Page 50 - MSDN Magazine, August 2017
P. 50

AZURE
Batch Processing Using a
Serverless Architecture
Joseph Fultz
For Azure enterprise customers, a key challenge in managing their cloud footprint is the ability to control what they spend and to charge those costs back to the consumers. Fortu- nately, there are several vendors that provide tools, such as Cloud Cruiser, Cloudyn, and Cloudability, to help with collecting usage data and generating a rich set of reports. Additionally, you can find many good examples of how to pull data programmatically, such as the post from a former co-worker of mine, Ed Mondek, in which he shows how to pull data into Excel and view it (bit.ly/2rzDOPI). However, if you want to pull that data regularly and enable his- torical, present trend and predictive views, you need to store a lot more data. For a large enterprise with thousands of resources per subscription, that amount of data can be daunting and is certainly not what you’d want to fetch and keep on a local machine.
Luckily, there’s another way. In this article I’m going to walk you through the serverless Extract-Transform-Load (ETL) process I set up to extract such data, provide a little enrichment and store the data to a place where further work (analytics, map-reduce and so forth)
can be done.
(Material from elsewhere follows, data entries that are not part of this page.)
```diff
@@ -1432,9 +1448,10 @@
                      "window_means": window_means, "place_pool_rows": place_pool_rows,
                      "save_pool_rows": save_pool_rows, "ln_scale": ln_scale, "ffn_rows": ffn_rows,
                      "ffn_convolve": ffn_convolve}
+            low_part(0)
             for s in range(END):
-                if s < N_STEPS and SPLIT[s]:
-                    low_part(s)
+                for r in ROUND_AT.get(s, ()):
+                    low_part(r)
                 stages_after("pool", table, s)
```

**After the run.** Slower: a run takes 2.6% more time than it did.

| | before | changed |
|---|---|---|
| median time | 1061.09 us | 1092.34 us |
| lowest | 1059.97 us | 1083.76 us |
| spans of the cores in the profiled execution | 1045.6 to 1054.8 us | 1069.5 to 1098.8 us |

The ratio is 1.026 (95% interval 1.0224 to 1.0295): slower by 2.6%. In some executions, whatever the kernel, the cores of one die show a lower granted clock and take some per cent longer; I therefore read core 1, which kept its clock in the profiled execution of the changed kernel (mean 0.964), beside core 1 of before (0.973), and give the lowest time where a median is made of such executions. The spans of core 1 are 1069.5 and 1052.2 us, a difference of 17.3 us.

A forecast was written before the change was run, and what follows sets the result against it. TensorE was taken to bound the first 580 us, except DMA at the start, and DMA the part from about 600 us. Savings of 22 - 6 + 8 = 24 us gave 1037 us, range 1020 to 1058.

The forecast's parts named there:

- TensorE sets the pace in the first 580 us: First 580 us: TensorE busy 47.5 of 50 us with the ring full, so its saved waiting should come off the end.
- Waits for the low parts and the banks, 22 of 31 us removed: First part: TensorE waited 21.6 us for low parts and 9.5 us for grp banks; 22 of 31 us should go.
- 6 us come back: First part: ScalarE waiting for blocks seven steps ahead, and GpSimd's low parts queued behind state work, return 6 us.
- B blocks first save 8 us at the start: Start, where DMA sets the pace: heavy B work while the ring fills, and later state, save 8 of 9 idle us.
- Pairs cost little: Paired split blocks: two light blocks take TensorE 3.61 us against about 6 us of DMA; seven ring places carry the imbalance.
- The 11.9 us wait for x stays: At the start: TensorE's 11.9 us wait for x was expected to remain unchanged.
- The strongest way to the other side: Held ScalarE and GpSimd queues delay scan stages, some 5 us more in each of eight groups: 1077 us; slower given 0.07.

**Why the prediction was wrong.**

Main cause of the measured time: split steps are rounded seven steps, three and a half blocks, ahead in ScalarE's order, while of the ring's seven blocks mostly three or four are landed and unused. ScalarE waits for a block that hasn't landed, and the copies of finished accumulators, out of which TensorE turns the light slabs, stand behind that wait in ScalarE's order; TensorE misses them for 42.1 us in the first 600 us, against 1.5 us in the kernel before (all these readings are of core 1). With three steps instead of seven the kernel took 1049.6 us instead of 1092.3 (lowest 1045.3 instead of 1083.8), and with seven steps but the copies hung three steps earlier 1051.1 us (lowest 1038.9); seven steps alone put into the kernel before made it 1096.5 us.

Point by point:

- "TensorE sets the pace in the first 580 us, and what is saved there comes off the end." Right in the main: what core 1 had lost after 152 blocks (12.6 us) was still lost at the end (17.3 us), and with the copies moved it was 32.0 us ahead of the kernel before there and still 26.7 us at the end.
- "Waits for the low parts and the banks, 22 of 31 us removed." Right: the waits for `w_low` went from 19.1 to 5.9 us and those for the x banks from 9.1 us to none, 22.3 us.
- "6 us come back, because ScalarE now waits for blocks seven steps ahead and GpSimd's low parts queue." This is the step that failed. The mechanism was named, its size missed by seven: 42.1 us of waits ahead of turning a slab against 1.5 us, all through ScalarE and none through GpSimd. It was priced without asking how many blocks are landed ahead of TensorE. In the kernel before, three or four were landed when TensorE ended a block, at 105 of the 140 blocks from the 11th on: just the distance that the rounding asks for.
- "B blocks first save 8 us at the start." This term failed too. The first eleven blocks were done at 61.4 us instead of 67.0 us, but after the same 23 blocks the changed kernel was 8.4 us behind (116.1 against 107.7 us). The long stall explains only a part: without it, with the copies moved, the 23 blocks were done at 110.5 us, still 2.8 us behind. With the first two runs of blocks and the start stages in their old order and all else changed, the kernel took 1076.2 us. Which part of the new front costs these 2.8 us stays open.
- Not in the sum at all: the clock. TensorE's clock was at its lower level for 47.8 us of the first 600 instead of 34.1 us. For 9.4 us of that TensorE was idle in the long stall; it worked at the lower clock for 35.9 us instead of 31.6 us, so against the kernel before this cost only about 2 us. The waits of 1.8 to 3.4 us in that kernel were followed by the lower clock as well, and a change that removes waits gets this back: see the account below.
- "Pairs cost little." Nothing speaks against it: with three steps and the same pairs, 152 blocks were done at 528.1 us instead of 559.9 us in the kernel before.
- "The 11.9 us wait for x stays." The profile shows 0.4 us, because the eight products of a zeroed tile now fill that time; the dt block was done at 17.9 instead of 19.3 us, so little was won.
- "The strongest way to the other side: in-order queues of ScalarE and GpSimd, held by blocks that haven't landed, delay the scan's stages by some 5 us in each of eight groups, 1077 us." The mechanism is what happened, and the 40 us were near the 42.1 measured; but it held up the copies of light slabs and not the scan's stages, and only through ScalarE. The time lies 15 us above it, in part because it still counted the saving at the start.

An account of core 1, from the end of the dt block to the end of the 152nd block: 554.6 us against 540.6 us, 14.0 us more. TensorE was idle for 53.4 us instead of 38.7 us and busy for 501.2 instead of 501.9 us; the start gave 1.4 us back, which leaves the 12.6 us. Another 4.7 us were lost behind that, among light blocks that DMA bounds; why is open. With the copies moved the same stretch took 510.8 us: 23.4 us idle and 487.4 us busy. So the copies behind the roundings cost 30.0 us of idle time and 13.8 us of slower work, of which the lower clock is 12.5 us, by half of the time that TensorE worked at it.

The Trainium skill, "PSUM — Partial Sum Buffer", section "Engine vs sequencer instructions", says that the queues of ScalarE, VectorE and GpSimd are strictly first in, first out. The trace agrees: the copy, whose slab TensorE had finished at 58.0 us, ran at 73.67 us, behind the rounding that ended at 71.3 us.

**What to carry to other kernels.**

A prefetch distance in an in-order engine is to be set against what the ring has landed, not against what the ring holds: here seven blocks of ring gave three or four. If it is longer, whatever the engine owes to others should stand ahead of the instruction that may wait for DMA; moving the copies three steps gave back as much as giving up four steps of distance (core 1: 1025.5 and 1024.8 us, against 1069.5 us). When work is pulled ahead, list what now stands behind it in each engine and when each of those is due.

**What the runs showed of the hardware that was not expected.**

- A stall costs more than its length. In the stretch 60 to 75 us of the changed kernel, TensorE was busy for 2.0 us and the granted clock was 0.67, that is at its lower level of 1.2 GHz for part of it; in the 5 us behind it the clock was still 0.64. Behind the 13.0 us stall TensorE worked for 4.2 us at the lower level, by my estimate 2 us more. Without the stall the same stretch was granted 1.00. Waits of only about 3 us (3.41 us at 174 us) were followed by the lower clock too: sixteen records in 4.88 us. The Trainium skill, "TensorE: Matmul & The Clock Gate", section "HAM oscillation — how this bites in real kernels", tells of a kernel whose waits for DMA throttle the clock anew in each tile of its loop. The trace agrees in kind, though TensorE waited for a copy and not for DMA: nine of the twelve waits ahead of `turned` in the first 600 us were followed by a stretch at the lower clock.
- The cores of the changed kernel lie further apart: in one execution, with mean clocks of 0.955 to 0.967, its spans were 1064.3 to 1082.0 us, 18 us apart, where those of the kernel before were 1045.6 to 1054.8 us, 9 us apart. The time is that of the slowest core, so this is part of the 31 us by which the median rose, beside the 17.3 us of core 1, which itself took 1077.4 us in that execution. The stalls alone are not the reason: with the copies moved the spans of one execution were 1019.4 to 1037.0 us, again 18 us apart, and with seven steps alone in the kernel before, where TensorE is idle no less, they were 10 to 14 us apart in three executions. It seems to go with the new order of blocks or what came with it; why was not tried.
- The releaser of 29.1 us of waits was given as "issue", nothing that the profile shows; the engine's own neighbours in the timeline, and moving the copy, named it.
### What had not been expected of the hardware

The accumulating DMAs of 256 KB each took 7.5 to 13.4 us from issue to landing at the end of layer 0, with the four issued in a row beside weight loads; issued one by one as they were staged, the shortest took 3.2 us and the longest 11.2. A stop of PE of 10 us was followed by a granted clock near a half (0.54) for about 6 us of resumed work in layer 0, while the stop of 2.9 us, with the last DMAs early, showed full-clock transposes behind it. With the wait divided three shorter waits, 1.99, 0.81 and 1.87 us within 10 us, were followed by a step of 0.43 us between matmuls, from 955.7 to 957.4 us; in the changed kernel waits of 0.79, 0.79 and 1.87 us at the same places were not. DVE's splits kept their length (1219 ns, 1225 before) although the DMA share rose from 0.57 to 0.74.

I’ll touch on the overall design, key decision points and important things to consider in taking a serverless approach.
Determining Consumption
The first decision is choosing between the Enterprise Agreement (EA) Billing API and the Azure Billing API, which centers its requests around specific subscriptions. My prototype is targeted at enterprise customers with multiple enrollments in an EA. In the scenario with which I’m working, subscriptions are being used as part of the management boundaries for both specific product groups and for separating production from non-production resources. This could result in a fairly high number of subscriptions in flux due to the volatile proof-of-concept (PoC) type of work being cre- ated as new groups and new product lines start up in Azure. Thus, I chose to work with the EA API because it reduced the scope of work in that I don’t have to create a discovery mechanism for subscriptions. This leaves me with the noted challenge of not having any data for subscriptions created outside of the enrollments for the enterprise. While this is an important area to tackle, it comes with a number of other process and management challenges that have to be solved organizationally and is outside the scope of the work I want to accomplish.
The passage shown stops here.